I Yeah, Rock and Rolls Rock and Roll stopped in the middle sixties.
No, it didn't.
No, it didn't.
Have you ever listened to you two?
See, here's the pro here's the problem with old goats like you and me, Bob.
We appreciate the 1960s.
We're not going to be able to do that.
I know.
Here the pro the problem with guys like us who keep listening to the exact same music that we listened to when we were when we are young is we become as closed-minded as the people out there on the left who presume that there's nothing good that ever could have been done.
I do think that the 60s and the 70s were the creative peak of rock and roll, but to pretend that Springsteen didn't exist and to pretend that some bands like the Rolling Stones didn't produce great things after that, or to ignore your s or ignore the opportunity to listen to Journey, that's as musically and culturally bigoted as people who say that they're never going to listen to country music because they think that it's too twangy.
Well, look what they've missed out on.
They're missing out right now on Carrie Underwood.
There's a lot of great stuff that are out there.
The reason I like Aero, by the way, you should know who how old are you, Bob?
Bob's still there?
I'm only 67.
Well, you know what?
Steven Tyler of Aerosmith's almost as old as you.
I think he's 64.
So they're not they're not as like young and newfangled as you may happen to think that they are.
They're just a great, great American rock and roll band who's stuck together with the original five members literally forever.

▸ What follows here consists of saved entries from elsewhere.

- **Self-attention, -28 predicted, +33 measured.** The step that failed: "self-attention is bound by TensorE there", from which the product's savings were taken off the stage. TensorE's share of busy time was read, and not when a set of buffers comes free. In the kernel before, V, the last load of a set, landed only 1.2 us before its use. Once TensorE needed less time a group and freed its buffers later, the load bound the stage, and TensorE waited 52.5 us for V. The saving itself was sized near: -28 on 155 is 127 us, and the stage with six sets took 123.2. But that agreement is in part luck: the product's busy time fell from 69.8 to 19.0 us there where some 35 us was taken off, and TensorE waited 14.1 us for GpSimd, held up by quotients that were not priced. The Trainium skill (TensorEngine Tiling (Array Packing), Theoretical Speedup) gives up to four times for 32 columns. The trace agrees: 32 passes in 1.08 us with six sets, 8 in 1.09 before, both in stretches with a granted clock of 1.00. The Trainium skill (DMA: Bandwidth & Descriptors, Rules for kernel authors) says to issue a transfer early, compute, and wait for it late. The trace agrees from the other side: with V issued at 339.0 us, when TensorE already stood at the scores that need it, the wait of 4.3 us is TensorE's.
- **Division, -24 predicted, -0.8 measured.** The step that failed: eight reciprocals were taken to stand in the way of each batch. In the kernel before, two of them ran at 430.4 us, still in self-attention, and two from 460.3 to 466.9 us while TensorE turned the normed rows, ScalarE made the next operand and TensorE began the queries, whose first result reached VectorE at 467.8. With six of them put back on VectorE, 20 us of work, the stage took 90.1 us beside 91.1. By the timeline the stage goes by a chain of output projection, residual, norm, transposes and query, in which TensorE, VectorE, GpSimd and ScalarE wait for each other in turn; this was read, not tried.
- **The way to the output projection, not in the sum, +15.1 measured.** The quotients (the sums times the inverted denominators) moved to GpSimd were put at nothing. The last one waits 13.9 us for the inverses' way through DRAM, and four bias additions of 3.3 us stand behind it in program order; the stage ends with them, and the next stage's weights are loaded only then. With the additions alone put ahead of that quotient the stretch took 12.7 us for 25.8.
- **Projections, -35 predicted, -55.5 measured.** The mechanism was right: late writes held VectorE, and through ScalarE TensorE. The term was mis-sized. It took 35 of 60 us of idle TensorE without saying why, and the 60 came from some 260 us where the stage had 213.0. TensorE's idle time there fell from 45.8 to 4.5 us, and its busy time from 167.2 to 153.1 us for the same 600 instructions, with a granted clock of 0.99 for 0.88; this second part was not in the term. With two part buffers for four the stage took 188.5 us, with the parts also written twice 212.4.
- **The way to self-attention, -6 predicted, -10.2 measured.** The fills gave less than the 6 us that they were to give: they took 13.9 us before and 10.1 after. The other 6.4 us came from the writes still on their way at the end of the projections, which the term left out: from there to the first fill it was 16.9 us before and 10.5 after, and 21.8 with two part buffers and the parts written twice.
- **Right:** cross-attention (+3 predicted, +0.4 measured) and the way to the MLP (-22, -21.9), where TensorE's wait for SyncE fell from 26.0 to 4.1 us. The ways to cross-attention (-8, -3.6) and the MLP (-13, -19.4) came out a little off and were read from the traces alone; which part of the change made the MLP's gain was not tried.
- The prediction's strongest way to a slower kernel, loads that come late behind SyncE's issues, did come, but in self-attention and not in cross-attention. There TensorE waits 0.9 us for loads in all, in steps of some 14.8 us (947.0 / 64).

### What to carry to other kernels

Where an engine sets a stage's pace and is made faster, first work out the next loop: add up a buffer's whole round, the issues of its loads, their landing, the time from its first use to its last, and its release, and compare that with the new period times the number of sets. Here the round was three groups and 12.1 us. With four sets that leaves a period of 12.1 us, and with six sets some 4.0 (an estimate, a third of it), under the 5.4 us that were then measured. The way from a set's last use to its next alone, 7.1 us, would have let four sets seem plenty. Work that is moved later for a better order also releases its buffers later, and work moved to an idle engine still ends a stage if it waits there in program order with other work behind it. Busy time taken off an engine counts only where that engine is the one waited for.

They put on a great show and their stuff's really good.
Um Aerosmith Beach Boys.
You guys have not come up with an alternative.
Chicago.
Oh man.
Once they started doing the ballads, Chicago Chicago.

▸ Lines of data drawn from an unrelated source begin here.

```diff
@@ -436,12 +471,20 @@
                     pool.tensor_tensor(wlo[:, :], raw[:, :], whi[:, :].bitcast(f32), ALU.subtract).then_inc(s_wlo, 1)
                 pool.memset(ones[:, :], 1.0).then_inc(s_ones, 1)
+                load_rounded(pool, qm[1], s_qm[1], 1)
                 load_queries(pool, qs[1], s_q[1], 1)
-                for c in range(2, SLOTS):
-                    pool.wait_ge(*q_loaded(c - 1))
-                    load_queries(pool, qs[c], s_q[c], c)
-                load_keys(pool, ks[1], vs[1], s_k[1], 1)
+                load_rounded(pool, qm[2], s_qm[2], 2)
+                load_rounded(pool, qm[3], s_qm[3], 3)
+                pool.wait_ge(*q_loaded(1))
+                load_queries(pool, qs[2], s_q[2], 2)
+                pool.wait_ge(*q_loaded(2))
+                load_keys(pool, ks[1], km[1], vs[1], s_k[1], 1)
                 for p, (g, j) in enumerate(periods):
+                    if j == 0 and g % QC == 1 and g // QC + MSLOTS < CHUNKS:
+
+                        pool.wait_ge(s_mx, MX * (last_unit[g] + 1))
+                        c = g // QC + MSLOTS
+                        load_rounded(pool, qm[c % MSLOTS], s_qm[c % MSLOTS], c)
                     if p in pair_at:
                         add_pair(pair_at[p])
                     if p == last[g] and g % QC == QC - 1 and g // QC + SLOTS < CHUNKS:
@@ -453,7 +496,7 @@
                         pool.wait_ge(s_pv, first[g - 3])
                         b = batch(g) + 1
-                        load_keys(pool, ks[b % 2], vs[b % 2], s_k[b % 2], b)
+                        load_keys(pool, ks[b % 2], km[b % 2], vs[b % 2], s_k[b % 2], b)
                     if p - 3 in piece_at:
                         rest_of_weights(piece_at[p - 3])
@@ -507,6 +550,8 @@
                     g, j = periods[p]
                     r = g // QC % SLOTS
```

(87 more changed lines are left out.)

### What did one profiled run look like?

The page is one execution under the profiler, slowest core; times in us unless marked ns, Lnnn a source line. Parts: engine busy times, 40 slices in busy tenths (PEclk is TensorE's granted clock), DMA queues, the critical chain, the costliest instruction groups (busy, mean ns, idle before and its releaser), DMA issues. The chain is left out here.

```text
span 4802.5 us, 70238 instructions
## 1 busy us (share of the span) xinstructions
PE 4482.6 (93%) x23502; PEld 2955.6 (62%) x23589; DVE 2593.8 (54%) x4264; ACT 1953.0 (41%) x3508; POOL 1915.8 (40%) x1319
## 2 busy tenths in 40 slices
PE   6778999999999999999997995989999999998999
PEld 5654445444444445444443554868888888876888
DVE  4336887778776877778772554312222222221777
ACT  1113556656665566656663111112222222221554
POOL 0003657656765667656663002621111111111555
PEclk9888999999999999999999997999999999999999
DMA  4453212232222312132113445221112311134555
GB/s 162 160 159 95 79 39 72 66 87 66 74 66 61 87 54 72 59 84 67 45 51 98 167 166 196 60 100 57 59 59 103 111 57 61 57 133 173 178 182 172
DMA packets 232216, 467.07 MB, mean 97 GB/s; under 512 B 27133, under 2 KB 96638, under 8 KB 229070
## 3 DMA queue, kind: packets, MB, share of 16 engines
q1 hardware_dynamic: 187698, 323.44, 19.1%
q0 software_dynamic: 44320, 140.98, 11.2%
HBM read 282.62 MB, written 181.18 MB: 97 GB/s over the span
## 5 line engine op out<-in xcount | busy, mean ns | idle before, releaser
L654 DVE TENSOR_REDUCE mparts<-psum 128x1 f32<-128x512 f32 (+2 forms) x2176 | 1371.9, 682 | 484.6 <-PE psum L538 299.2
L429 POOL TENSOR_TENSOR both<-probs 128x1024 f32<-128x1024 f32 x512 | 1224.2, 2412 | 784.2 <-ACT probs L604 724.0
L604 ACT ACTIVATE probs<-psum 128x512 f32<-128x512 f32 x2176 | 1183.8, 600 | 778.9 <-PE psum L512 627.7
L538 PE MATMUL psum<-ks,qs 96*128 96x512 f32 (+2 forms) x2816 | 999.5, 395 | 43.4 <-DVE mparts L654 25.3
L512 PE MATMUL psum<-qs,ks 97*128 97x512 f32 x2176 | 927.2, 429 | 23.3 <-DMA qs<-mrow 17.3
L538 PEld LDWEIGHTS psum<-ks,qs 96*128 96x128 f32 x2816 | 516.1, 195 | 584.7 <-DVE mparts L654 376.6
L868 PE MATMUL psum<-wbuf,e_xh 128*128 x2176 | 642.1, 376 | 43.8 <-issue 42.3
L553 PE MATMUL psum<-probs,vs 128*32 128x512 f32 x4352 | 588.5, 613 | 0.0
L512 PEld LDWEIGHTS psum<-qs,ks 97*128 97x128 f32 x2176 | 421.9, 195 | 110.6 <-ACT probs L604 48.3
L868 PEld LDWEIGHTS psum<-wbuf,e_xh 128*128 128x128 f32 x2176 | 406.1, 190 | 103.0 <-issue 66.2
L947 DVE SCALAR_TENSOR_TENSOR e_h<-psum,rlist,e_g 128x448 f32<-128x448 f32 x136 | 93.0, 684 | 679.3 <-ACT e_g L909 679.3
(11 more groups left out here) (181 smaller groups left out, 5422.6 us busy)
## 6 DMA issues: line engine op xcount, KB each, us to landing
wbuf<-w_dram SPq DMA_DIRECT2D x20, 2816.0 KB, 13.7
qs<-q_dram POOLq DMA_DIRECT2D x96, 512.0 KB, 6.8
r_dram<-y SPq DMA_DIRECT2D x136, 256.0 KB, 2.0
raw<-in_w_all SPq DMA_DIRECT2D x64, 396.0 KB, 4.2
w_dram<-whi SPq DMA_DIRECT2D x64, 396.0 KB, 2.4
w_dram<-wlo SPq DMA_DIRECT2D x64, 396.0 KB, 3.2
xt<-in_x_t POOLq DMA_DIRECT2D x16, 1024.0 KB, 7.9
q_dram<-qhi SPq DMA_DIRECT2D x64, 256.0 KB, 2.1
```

The Jim Yeah, Jimmy Jimi Hendrix was truly creative.
He was outstanding.
There's no doubt about that.
Uh Jimi Hendricks, for better or for worse, didn't last very long.
He died.
Aerosmith mounted.
Cold blood.
Cold blood.
You don't mean cold play, cold blood.
You're a weirdo.
Uh, my name is Mark Belly.
I'm sitting in uh believe it or not, this is still the Rush Limbaugh program on the end.

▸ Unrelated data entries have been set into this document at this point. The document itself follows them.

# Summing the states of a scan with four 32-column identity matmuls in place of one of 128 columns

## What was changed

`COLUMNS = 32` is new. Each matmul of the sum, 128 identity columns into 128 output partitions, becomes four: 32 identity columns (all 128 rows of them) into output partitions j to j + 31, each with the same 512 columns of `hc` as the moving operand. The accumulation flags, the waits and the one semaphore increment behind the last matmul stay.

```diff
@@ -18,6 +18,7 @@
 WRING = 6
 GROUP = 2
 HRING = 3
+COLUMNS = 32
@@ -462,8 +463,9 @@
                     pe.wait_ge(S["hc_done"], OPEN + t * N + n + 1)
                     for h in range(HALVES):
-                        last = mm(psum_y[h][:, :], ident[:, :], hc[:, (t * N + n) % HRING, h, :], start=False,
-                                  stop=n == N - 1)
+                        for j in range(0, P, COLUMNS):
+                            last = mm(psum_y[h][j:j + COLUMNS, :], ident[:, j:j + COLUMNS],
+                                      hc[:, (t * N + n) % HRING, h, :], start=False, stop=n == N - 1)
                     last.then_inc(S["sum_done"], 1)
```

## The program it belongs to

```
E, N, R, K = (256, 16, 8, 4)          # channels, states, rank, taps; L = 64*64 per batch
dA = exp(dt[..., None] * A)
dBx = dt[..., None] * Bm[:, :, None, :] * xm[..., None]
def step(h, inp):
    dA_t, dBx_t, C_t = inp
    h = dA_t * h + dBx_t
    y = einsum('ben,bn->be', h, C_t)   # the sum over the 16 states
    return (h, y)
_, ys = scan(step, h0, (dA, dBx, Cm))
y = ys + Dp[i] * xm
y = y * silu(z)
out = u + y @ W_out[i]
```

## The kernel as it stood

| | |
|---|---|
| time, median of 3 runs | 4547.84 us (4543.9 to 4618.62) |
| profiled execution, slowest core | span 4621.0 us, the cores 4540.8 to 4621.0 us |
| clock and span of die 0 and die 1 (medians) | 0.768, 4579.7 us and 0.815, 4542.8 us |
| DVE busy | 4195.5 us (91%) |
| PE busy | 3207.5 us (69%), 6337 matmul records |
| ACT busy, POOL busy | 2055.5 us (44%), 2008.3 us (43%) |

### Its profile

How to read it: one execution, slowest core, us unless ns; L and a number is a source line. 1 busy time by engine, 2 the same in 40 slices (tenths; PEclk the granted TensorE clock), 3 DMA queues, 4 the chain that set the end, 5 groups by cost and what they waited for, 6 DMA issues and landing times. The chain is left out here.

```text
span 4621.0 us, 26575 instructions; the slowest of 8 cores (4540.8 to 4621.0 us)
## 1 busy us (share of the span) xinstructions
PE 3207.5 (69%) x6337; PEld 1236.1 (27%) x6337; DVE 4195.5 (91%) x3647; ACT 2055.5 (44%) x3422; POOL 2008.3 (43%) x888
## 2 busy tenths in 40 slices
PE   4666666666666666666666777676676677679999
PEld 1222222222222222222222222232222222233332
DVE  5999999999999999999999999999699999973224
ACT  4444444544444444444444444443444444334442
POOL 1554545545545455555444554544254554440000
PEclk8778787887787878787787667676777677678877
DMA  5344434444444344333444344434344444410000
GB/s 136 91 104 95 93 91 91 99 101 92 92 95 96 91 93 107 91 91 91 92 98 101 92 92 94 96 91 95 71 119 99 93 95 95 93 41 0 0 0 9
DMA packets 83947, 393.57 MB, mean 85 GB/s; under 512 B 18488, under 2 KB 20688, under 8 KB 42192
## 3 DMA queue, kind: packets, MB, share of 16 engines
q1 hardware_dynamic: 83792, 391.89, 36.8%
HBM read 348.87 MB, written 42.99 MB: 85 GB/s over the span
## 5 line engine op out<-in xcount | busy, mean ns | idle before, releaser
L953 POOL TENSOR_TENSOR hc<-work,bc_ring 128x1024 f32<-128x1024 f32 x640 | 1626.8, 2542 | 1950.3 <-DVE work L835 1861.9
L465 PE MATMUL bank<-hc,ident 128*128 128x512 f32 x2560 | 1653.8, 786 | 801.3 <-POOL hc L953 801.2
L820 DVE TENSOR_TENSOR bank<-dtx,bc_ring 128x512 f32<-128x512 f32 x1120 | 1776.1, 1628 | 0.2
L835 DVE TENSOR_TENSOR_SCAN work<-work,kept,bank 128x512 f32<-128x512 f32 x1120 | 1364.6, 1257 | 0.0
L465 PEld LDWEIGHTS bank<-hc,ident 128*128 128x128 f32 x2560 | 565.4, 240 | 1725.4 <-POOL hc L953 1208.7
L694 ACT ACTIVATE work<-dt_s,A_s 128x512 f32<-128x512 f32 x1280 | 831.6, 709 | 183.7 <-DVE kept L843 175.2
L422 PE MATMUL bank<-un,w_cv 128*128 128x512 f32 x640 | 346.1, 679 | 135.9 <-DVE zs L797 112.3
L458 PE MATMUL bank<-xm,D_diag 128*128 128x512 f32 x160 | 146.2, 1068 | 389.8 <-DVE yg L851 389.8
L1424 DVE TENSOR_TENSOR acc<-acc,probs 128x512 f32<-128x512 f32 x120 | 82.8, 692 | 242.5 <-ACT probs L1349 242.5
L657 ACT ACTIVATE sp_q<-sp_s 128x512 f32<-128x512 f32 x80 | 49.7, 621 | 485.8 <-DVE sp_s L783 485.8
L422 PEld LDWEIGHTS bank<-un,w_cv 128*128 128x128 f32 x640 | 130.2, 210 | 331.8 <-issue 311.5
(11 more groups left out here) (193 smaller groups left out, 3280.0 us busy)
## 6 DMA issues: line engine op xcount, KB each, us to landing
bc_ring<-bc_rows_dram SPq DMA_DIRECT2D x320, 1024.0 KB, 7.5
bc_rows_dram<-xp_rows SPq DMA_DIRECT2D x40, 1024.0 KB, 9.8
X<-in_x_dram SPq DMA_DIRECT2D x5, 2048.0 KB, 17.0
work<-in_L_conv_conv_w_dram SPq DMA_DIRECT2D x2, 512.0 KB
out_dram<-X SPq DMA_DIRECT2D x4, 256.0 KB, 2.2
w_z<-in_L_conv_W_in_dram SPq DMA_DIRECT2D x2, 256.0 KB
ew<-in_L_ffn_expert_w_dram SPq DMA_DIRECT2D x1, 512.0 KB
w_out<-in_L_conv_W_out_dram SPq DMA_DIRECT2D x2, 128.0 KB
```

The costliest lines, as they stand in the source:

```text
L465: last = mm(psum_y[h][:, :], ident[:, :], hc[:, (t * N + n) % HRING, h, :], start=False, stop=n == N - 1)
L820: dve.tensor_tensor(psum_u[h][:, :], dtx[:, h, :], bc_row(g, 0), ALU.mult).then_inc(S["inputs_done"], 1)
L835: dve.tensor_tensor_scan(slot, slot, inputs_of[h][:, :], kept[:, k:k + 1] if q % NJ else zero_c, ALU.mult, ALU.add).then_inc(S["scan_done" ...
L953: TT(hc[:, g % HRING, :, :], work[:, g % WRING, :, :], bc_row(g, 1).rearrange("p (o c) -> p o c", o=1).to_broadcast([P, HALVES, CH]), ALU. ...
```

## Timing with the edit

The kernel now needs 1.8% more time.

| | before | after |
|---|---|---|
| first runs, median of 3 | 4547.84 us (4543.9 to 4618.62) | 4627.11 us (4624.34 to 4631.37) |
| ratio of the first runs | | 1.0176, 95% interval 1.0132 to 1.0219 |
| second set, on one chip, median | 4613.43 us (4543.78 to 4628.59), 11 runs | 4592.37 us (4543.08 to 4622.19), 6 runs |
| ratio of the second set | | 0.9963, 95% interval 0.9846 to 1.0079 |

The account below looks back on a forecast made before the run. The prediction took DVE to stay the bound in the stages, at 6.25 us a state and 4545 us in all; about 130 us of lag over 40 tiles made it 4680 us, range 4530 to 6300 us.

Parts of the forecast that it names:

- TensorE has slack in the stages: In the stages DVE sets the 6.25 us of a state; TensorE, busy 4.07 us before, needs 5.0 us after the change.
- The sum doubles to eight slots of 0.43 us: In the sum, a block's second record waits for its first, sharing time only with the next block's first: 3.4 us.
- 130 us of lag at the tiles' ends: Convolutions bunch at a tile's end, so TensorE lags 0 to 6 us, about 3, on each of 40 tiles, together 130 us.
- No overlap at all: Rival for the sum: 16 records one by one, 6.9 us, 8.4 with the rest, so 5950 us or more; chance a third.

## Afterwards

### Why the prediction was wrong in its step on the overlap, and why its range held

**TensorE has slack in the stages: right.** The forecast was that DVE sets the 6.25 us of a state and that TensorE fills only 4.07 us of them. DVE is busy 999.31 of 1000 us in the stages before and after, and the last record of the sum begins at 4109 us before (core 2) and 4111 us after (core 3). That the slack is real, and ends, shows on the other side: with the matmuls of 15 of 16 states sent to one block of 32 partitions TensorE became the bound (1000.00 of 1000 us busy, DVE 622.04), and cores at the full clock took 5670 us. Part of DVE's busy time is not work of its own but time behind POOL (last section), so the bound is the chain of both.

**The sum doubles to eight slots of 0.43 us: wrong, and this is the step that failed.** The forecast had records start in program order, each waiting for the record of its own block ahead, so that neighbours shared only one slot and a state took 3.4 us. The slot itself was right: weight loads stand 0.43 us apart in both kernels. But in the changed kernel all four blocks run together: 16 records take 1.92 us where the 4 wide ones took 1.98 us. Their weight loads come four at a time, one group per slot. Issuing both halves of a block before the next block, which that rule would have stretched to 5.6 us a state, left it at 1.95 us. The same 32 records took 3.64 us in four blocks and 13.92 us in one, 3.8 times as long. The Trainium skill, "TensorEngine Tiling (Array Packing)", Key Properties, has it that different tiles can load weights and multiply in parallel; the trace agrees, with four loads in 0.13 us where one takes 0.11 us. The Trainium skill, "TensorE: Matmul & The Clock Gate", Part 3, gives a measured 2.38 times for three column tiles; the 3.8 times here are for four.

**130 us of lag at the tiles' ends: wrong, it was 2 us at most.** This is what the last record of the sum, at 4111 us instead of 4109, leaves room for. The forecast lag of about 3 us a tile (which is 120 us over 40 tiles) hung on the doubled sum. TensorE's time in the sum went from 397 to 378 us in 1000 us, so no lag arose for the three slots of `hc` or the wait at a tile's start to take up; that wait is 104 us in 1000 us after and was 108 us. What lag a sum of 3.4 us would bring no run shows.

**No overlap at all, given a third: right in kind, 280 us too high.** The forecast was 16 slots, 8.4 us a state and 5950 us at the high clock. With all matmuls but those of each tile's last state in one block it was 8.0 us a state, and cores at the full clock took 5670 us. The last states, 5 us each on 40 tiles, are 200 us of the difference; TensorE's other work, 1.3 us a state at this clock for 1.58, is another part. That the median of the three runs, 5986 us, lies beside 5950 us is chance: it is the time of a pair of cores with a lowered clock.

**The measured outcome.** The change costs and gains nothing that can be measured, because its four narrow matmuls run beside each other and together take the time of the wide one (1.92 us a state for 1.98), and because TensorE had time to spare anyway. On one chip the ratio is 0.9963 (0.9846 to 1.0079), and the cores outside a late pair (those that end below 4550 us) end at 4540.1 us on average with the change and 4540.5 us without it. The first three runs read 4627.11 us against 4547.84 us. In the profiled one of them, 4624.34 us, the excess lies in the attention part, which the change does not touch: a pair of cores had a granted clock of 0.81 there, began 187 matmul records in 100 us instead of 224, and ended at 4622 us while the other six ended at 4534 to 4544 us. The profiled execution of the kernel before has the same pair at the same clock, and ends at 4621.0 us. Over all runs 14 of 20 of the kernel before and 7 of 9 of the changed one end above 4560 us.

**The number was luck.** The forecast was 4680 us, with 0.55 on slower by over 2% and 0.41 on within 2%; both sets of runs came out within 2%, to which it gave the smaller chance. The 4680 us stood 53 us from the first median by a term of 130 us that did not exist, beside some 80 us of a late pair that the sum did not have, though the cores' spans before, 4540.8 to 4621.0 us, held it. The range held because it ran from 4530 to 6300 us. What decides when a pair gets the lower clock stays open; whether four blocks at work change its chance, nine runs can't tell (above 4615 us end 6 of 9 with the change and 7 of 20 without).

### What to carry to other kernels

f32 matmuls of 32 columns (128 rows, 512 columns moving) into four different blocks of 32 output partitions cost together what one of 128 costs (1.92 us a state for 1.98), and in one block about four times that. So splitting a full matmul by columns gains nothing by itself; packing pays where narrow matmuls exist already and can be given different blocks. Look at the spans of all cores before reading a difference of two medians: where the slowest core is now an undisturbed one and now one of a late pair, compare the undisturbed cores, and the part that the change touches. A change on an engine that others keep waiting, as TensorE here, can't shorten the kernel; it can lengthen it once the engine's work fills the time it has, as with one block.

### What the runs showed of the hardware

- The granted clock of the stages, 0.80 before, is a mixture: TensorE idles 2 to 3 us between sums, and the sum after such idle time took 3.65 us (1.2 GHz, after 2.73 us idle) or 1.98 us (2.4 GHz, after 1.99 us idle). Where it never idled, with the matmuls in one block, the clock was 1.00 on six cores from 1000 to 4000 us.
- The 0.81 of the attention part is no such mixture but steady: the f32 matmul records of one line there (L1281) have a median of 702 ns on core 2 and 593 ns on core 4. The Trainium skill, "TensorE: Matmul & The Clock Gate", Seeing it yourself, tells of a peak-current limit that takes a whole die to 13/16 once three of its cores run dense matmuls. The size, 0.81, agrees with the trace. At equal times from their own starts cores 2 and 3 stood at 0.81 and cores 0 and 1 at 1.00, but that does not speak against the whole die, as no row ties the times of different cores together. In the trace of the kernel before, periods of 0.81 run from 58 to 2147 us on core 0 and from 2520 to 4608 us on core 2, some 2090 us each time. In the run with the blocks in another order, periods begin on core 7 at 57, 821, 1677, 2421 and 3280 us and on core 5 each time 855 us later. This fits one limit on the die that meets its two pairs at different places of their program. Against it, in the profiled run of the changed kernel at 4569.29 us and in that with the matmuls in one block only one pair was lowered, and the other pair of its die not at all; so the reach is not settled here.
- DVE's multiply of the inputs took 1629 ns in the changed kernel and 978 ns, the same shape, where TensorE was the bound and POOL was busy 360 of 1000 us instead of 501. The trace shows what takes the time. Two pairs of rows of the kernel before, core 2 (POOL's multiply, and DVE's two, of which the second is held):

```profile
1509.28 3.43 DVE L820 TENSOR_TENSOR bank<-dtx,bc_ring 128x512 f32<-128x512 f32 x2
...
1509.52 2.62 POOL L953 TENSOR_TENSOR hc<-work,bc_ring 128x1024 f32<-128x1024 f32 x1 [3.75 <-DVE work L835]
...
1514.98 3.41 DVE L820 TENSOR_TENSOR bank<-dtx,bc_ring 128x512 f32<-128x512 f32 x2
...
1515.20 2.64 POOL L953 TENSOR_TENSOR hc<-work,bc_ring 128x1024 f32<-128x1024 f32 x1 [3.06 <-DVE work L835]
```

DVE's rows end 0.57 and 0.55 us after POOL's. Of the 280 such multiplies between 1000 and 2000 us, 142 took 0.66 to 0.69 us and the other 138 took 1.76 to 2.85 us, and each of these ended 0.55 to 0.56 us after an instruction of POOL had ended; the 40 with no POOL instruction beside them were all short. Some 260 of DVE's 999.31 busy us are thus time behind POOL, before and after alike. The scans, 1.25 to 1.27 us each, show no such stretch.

Little Aerosmith to bring us out.
The end of the Christmas bumper music.
That's how we end the week.
Hope everybody had a great Christmas week, great Christmas season, and a great new year.
Mark Stein is going to be here at the beginning of the week, and at the beginning of the year, which is now very very soon.
Russia's going to be back.
We finally found out what it takes to get someone charged with the hate crime for taking part in the knockout game.
Conrad Barrett, Houston.
White guy sucker punched a black guy.
That's what makes it, I guess, a hate crime.
United States Tax Court rules against an MBA student seeking to deduct his business school tuition, claiming it was a legitimate business expense.
The tax court says just trying to get in business is not a legitimate business expense.
You actually have to be in business.
This is a good one.
You know that website for employees that McDonald's had that encourages you to be a good person and financial planning and all that stuff.
healthful living.
The Resource Center encouraged people not to eat a lot of fast food.
Don't eat cheeseburgers and fries all the time.
This was McDonald's telling their employees how to live more healthful lives.
I've got this one from today's Wall Street Journal.
McDonald's removes an employee website.
Somebody else has some explaining to do.
The difference between McDonald's and Obama is McDonald's knows when it's screwed up.